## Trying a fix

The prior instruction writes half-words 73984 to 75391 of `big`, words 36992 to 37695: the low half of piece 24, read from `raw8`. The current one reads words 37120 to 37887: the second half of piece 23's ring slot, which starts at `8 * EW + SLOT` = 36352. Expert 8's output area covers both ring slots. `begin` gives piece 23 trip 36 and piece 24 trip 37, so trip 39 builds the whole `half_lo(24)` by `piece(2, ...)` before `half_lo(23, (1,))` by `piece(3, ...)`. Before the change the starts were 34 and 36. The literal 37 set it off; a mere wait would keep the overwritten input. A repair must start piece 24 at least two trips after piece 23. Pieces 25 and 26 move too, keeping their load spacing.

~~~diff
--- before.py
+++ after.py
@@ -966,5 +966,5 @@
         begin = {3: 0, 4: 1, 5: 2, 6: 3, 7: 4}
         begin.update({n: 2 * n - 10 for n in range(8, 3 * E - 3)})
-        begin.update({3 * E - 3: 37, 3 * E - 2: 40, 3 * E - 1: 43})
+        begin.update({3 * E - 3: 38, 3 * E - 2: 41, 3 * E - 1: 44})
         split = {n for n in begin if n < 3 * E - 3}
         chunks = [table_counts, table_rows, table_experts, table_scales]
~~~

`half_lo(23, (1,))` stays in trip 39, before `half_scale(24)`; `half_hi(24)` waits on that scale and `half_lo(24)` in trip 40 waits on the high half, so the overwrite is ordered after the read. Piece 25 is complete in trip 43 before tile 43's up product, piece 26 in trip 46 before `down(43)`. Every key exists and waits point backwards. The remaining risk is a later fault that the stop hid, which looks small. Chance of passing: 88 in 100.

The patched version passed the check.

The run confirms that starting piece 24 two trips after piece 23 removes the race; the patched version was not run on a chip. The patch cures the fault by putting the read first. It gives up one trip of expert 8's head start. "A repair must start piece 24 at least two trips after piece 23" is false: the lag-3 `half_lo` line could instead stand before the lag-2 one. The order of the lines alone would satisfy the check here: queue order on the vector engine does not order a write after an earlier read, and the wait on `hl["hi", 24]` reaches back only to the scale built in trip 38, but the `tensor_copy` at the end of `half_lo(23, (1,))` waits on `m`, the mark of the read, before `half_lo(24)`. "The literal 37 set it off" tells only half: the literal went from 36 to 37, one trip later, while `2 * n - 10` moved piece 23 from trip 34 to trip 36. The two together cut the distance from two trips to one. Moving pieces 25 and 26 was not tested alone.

◆ **WORK ITEM**: All of the entries above need to be printed again exactly.

◆ **RESPONSE TO THE TASK**:
## Trying a fix

The prior instruction writes half-words 73984 to 75391 of `big`, words 36992 to 37695: the low half of piece 24, read from `raw8`. The current one reads words 37120 to 37887: the second half of piece 23's ring slot, which starts at `8 * EW + SLOT` = 36352. Expert 8's output area covers both ring slots. `begin` gives piece 23 trip 36 and piece 24 trip 37, so trip 39 builds the whole `half_lo(24)` by `piece(2, ...)` before `half_lo(23, (1,))` by `piece(3, ...)`. Before the change the starts were 34 and 36. The literal 37 set it off; a mere wait would keep the overwritten input. A repair must start piece 24 at least two trips after piece 23. Pieces 25 and 26 move too, keeping their load spacing.

~~~diff
--- before.py
+++ after.py
@@ -966,5 +966,5 @@
         begin = {3: 0, 4: 1, 5: 2, 6: 3, 7: 4}
         begin.update({n: 2 * n - 10 for n in range(8, 3 * E - 3)})
-        begin.update({3 * E - 3: 37, 3 * E - 2: 40, 3 * E - 1: 43})
+        begin.update({3 * E - 3: 38, 3 * E - 2: 41, 3 * E - 1: 44})
         split = {n for n in begin if n < 3 * E - 3}
         chunks = [table_counts, table_rows, table_experts, table_scales]
~~~

`half_lo(23, (1,))` stays in trip 39, before `half_scale(24)`; `half_hi(24)` waits on that scale and `half_lo(24)` in trip 40 waits on the high half, so the overwrite is ordered after the read. Piece 25 is complete in trip 43 before tile 43's up product, piece 26 in trip 46 before `down(43)`. Every key exists and waits point backwards. The remaining risk is a later fault that the stop hid, which looks small. Chance of passing: 88 in 100.

The patched version passed the check.

The run confirms that starting piece 24 two trips after piece 23 removes the race; the patched version was not run on a chip. The patch cures the fault by putting the read first. It gives up one trip of expert 8's head start. "A repair must start piece 24 at least two trips after piece 23" is false: the lag-3 `half_lo` line could instead stand before the lag-2 one. The order of the lines alone would satisfy the check here: queue order on the vector engine does not order a write after an earlier read, and the wait on `hl["hi", 24]` reaches back only to the scale built in trip 38, but the `tensor_copy` at the end of `half_lo(23, (1,))` waits on `m`, the mark of the read, before `half_lo(24)`. "The literal 37 set it off" tells only half: the literal went from 36 to 37, one trip later, while `2 * n - 10` moved piece 23 from trip 34 to trip 36. The two together cut the distance from two trips to one. Moving pieces 25 and 26 was not tested alone.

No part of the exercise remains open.